2. sampel hancuran (ditch-cutting): lapisan pada kedalaman tertentu dihancurkan dan dipompa
ke luar dan kemudian ditampung.
3. sampel sisi bor (side-wall core): diambil dari sisi-sisi dinding bor dari lapisan pada
kedalaman tertentu.
4. Setiap pada kedalaman tertentu pengambilan sampel harus dicatat dengan cermat dan
kemungkinan adanya fosil-fosil runtuhan (caving).
2. Proses Penguraian Batuan (Secara Umum)
Karena fosil mikro terdapat dalam masa batuan, sehingga dalam penyajian fosilnya
harus dipisahkan dari masa batuan yang ada. Secara umum penyajian fosil mikro meliputi
tahap-tahap:
Proses Penguraian batuan, yaitu:
a. Penguraian batuan (fisika/kimia)
Proses penguraian secara fisik
Cara ini digunakan terutama untuk batuan sedimen yang belum begitu kompak dan dilakukan
dengan beberapa tahap, yaitu :
Batuan sedimen ditumbuk dengan palu karet sampai menjadi pecahan-pecahan
dengan diameter 3-6 mm
Pecahan-pecahan batuan direndam dalam air
Kemudian direas-remas dalam air
Diaduk dengan mesin aduk atau alat pengaduk yang bersih
Dipanaskan selama 5-10 menit
Didinginkan
Umumnya batuan sedimen yang belum begitu kompak, apabila mengalami proses-proses
tersebut akan terurai.
Proses penguraian secara kimia
Bahan-bahan larutan kimia yang biasa digunakan dalam penguraian batuan sedimen
antara lain : asam asetat, asam nitrat dan hydrogen piroksida. Penggunaan larutan kimia
sangat tergantung dari macam butir pembentuk batuan dan jenis semen. Oleh sebab itu,
sebelum dilakukan penguraian batuan tersebut perlu diteliti jenis butirannya, masa dasar dan
3

semen. Hal ini dikerjakan dengan seksama agar fosil mikro yang terkandung didalamnya
tidak rusak atau ikut larut bersama zat pelarut yang digunakan
Contoh:
Batulempung dan Lanau: penguraian batuan dilakukan dengan menggunakan larutan
Hydrogen Pyroksida (H2O2)
b. Proses Pengayakan
Dasar proses pengayakan adalah bahwa fosil-fosil dan butiran lain hasil penguraian
terbagi menjadi berbagai kelompok berdasarkan ukuran butirnya masing-masing yang
ditentukan oleh besar lubang. Namun, perlu diperhatikan bahwa tidak semua butiran
mempunyai bentuk bulat, tetapi ada juga yang panjang yang hanya bisa lolos dalam
kedudukan vertikal.
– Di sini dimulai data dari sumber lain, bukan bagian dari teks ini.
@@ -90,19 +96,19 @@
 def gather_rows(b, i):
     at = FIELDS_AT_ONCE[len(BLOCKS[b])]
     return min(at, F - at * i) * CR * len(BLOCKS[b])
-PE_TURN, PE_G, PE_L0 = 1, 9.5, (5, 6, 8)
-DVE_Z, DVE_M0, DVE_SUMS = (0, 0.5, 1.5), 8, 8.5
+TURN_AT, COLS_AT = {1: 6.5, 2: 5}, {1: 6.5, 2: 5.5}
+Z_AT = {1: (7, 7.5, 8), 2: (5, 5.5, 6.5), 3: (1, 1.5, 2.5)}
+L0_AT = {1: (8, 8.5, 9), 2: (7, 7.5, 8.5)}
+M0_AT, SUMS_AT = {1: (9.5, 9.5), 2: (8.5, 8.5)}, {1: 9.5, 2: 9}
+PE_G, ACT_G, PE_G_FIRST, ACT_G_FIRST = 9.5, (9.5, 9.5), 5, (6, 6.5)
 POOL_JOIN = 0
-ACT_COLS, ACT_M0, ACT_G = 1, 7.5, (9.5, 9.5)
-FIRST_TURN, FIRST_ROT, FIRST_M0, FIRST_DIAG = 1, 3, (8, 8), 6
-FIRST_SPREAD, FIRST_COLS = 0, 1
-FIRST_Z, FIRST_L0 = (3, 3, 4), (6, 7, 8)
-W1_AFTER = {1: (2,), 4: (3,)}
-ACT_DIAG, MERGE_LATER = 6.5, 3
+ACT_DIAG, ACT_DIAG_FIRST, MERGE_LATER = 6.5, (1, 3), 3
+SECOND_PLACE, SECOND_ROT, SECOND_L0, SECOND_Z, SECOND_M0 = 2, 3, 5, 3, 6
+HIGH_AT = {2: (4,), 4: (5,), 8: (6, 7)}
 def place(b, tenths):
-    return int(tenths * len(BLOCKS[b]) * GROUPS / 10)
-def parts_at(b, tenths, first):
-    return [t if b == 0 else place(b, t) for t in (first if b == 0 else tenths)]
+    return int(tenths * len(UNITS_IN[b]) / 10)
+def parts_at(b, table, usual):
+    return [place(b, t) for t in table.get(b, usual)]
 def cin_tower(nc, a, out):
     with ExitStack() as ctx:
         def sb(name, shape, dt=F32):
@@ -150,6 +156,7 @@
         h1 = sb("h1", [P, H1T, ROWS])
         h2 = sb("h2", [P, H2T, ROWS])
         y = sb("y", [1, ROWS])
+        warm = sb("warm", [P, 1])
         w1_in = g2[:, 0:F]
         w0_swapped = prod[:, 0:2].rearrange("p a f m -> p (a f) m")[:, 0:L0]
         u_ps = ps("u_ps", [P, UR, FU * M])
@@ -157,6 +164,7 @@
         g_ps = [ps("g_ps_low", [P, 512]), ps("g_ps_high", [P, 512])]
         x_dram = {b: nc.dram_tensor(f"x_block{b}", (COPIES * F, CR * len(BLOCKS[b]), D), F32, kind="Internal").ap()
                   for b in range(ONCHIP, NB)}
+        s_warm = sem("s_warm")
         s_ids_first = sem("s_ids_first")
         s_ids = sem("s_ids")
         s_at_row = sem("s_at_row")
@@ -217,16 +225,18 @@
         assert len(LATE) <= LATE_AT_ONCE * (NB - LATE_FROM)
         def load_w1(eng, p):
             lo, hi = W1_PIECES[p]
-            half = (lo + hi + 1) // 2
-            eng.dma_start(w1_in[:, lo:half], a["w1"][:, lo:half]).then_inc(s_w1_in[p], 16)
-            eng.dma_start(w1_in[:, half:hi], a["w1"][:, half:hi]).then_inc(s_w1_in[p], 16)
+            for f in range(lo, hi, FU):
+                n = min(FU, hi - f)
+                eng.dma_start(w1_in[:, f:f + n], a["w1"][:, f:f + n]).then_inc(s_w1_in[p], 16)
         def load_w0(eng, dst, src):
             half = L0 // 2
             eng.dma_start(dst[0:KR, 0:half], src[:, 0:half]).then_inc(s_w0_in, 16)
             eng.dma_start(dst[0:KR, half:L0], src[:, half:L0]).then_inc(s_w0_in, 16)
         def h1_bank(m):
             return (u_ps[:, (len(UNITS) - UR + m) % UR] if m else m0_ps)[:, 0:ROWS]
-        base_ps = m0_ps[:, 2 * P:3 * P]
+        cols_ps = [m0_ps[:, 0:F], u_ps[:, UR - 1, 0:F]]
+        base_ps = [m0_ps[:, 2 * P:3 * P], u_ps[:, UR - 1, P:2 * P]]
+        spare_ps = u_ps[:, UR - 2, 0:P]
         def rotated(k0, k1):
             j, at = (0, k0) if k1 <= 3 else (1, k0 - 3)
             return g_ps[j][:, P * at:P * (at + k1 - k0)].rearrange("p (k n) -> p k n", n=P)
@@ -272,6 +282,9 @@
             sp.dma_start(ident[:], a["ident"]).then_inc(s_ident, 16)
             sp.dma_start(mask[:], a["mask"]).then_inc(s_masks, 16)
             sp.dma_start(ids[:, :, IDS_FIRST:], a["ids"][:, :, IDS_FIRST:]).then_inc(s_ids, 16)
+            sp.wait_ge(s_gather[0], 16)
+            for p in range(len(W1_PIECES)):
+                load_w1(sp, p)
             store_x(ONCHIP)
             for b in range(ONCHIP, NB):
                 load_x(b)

Oleh karena itu, pengayakan harus digoyang sehingga dengan demikian
berarti bahwa yang dimaksudkan dengan besar butir adalah diameter yang kecil / terkecil
Pengayakan dapat dilakukan dengan cara basah dan cara kering :
Cara kering
Keringkan seluruh contoh batuan yang telah terurai
Masukkan kedalam ayakan paling atas dari unit ayakan yang telah tersusun baik
sesuai dengan keperluan
Mesin kocok dijalankan selama + 10 menit
Contoh batuan yang tertinggal di tiap-tiap ayakan ditimbang dan dimasukkan dalam
botol/plastik contoh batuan
Cara basah
Cara ini pada prinsipnya sama dengan cara kering, tetapi pada umumnya
menggunakan ayakan yang kecil. Pengayakan dilakukan dalam air sehingga contoh batuan
yang diperoleh masih harus dikeringkan terlebih dahulu.
c. Proses Pemisahan Fosil
Fosil-fosil dipisahkan dari butiran lainnya dengan menggunakan jarum. Untuk menjaga
agar fosil yang telah dipisahkan tidak hilang, maka fosil perlu disimpan di tempat yang aman.
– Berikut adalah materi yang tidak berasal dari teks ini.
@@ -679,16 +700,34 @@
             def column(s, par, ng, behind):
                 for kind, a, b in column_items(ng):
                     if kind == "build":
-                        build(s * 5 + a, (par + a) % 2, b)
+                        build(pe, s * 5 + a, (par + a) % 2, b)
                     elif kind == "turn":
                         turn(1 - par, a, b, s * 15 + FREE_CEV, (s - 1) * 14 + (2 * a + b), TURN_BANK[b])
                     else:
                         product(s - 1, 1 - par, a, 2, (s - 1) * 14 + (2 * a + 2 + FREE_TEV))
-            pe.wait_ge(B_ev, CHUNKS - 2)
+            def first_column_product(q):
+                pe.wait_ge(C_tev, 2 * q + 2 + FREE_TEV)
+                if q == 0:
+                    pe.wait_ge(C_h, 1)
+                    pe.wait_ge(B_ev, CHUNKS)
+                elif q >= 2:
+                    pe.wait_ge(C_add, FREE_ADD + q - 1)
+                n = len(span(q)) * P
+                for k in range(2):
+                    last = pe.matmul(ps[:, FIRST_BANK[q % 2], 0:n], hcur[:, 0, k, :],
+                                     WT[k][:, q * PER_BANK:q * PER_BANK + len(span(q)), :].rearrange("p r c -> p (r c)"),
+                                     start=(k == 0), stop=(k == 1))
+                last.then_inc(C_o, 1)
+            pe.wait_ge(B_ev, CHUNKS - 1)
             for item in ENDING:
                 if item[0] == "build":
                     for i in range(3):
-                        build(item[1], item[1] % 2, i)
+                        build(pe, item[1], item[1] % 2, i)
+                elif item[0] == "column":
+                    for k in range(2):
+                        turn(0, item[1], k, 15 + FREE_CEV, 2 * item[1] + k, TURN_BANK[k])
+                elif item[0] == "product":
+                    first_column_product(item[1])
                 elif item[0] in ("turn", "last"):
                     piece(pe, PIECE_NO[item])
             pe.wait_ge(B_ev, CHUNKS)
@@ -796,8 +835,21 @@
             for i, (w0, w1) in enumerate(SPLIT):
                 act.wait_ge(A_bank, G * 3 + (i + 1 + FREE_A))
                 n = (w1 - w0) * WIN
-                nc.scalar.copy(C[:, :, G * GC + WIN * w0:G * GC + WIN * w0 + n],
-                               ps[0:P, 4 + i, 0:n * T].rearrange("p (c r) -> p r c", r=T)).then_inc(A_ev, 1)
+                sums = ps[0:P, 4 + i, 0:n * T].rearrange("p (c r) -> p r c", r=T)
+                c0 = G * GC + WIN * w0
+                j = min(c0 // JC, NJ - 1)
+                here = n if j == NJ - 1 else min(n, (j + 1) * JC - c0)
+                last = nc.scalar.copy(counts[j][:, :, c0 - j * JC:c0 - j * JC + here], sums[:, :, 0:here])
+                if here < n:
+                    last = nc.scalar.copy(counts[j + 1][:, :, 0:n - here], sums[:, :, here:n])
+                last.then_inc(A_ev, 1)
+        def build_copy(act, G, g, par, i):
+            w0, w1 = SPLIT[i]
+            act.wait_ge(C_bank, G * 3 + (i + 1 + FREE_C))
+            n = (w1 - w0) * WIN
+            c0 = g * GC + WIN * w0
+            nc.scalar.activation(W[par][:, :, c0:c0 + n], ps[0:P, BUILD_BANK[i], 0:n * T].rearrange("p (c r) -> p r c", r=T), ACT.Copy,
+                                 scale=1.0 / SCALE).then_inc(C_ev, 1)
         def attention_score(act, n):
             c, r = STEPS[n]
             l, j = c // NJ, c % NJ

Setelah selesai pemisahan fosil, penelitian terhadap masing-masing fosil dilakukan. Alat dan
bahan yang digunakan, seperti pada gambar dibawah:

a. Saringan dengan 30 80 100 mesh


b. Wadah pengamatan mikrofosil
3. Preparasi Fosil (Secara Spesifik)
Preparasi adalah proses pemisahan fosil dari batuan dan material pengotor lainnya. Proses
ini pada umumnya bertujuan untuk memisahkan mikrofosil yang terdapat dalam batuan dari
material-material lempung (matrik) yang menyelimutinya.
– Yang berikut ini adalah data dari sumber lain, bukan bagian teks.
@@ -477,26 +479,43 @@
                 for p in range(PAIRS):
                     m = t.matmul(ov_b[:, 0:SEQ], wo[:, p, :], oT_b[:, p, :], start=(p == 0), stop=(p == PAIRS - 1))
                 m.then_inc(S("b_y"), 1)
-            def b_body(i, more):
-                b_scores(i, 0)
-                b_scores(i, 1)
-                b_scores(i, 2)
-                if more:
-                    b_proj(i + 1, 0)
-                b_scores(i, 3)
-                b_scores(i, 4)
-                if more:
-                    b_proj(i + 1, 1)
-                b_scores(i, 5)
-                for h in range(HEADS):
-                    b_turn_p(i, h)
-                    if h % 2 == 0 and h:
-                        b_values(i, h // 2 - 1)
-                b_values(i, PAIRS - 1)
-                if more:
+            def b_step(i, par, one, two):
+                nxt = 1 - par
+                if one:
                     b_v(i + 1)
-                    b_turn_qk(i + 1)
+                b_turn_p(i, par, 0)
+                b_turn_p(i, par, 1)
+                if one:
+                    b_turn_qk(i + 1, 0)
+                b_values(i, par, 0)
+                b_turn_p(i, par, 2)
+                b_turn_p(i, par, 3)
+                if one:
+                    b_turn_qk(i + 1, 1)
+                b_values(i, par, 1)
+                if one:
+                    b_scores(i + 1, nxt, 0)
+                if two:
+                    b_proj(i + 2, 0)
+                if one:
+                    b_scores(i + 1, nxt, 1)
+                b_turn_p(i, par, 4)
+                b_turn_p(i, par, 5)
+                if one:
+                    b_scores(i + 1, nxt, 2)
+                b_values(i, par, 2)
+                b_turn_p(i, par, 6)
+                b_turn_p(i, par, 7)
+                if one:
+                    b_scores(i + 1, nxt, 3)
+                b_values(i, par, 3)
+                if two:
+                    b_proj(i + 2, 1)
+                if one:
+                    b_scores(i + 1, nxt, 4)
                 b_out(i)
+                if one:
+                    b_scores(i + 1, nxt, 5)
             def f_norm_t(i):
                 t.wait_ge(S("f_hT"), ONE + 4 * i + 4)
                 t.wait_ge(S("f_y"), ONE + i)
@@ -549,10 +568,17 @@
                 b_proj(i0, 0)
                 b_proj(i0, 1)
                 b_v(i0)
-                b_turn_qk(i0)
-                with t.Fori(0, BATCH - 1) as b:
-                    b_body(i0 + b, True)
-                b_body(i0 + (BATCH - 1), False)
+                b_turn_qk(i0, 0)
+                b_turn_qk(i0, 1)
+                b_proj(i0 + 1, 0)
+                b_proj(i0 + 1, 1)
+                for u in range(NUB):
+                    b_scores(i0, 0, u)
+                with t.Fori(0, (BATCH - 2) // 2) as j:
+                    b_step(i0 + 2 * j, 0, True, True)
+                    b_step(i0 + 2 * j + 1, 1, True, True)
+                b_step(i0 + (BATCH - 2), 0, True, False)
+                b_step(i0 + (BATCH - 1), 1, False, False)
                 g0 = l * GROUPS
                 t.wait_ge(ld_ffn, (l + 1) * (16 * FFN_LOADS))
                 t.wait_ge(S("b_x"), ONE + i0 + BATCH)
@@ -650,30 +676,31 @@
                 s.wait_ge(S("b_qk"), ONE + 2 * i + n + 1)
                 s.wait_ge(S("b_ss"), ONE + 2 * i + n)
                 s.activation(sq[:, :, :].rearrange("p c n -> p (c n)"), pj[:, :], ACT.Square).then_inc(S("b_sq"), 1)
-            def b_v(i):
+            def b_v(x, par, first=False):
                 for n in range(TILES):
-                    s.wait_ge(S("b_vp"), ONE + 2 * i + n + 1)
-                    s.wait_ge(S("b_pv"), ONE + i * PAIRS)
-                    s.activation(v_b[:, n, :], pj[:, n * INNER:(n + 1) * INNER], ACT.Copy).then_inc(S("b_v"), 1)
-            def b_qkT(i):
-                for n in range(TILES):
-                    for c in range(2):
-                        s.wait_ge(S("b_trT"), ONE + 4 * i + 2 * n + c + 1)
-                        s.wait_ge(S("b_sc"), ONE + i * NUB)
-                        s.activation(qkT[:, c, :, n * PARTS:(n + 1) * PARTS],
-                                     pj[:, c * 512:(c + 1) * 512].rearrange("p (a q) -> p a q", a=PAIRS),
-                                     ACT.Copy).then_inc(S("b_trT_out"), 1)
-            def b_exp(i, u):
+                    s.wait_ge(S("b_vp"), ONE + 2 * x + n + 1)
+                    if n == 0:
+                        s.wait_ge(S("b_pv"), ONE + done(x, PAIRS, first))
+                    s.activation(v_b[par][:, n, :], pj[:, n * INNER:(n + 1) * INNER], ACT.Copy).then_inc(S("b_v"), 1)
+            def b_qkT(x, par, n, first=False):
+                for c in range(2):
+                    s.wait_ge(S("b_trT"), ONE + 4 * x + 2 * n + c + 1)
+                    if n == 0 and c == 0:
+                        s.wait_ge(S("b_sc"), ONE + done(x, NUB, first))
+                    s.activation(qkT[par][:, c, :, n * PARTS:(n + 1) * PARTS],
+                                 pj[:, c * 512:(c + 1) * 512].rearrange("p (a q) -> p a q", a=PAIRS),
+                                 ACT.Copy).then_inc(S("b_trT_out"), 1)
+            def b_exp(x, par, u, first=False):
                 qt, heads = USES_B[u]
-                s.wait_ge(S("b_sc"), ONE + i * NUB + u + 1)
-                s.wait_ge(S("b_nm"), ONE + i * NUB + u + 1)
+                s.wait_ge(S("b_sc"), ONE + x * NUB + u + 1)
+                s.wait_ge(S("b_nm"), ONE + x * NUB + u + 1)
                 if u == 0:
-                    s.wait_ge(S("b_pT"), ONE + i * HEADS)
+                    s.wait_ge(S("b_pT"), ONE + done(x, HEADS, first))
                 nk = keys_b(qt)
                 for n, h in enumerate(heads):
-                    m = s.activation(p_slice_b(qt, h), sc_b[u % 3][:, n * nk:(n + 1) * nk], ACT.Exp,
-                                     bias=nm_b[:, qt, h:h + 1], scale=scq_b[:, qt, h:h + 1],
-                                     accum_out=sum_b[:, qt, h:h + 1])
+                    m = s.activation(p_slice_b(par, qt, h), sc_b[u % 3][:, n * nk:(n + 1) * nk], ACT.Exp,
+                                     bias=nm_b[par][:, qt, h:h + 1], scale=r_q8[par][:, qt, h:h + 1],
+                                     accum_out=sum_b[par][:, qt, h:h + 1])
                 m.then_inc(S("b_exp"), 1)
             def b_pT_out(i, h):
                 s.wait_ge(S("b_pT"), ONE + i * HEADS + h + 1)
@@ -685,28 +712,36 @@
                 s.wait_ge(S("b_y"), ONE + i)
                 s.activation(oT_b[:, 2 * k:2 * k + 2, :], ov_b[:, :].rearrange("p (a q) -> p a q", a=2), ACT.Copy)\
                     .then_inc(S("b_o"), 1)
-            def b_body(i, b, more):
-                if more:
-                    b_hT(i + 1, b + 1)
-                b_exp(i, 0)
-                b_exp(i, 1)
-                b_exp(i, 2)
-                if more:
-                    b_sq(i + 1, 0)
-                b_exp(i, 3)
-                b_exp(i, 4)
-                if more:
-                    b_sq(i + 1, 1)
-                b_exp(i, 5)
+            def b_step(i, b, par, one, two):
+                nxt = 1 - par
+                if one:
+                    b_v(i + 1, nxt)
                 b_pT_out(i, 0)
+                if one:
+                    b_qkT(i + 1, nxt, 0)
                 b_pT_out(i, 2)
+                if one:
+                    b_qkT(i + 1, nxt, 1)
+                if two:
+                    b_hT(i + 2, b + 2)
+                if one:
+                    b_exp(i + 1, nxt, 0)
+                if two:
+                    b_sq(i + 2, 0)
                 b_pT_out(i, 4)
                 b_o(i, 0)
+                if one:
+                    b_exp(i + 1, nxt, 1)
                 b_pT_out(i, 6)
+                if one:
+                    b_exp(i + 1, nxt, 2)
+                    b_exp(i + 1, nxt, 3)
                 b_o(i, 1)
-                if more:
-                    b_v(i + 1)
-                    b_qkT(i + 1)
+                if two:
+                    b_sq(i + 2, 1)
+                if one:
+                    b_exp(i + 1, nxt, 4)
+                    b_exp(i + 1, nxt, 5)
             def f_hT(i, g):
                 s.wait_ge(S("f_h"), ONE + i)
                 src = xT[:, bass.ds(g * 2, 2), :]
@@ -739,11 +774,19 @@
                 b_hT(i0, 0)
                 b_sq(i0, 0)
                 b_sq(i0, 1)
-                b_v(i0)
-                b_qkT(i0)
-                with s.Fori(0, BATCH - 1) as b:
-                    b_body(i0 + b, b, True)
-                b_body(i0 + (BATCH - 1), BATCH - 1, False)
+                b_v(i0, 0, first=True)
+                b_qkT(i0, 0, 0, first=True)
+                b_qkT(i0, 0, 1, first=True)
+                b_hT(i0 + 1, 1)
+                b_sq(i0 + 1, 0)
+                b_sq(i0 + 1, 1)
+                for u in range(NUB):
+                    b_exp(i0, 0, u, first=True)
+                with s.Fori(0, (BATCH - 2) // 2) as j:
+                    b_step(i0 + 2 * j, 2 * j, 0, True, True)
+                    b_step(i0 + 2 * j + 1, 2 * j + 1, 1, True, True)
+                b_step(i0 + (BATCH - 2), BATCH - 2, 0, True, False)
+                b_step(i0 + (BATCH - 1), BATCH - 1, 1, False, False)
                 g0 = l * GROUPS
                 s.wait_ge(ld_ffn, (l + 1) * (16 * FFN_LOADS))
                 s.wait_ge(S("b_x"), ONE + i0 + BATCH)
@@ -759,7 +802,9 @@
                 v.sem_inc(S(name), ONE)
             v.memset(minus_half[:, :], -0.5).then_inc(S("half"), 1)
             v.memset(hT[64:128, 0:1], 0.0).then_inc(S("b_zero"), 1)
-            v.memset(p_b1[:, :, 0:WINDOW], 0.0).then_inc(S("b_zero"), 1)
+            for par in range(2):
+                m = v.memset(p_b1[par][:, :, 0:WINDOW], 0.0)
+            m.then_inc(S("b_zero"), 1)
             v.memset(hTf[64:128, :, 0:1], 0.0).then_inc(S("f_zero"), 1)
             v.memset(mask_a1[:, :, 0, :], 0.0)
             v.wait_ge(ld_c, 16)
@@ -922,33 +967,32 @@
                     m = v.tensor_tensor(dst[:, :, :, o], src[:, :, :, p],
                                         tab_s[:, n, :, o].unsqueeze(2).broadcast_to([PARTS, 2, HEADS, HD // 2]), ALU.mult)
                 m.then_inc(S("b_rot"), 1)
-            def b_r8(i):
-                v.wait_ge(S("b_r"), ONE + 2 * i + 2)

Untuk setiap jenis mikrofosil, mempunyai teknik preparasi tersendiri. Polusi,
terkontaminasi dan kesalahan dalam prosedur maupun kekeliruan pada pemberian label,
harus tetap menjadi perhatian agar mendapatkan hasil optimum. Beberapa contoh teknik
preparasi untuk foraminifera & ostracoda, nannoplankton dan pollen dapat dilakukan dengan
prosedur sebagai berikut :
a. Foraminifera kecil & Ostracoda
Untuk mengambil foraminifra kecil dan Ostracoda, maka perlu dilakukan preparasi
dengan metoda residu. Metoda ini biasanya dipergunakan pada batuan sedimen klastik halussedang, seperti lempung, serpih, lanau, batupasir gampingan dan sebagainya.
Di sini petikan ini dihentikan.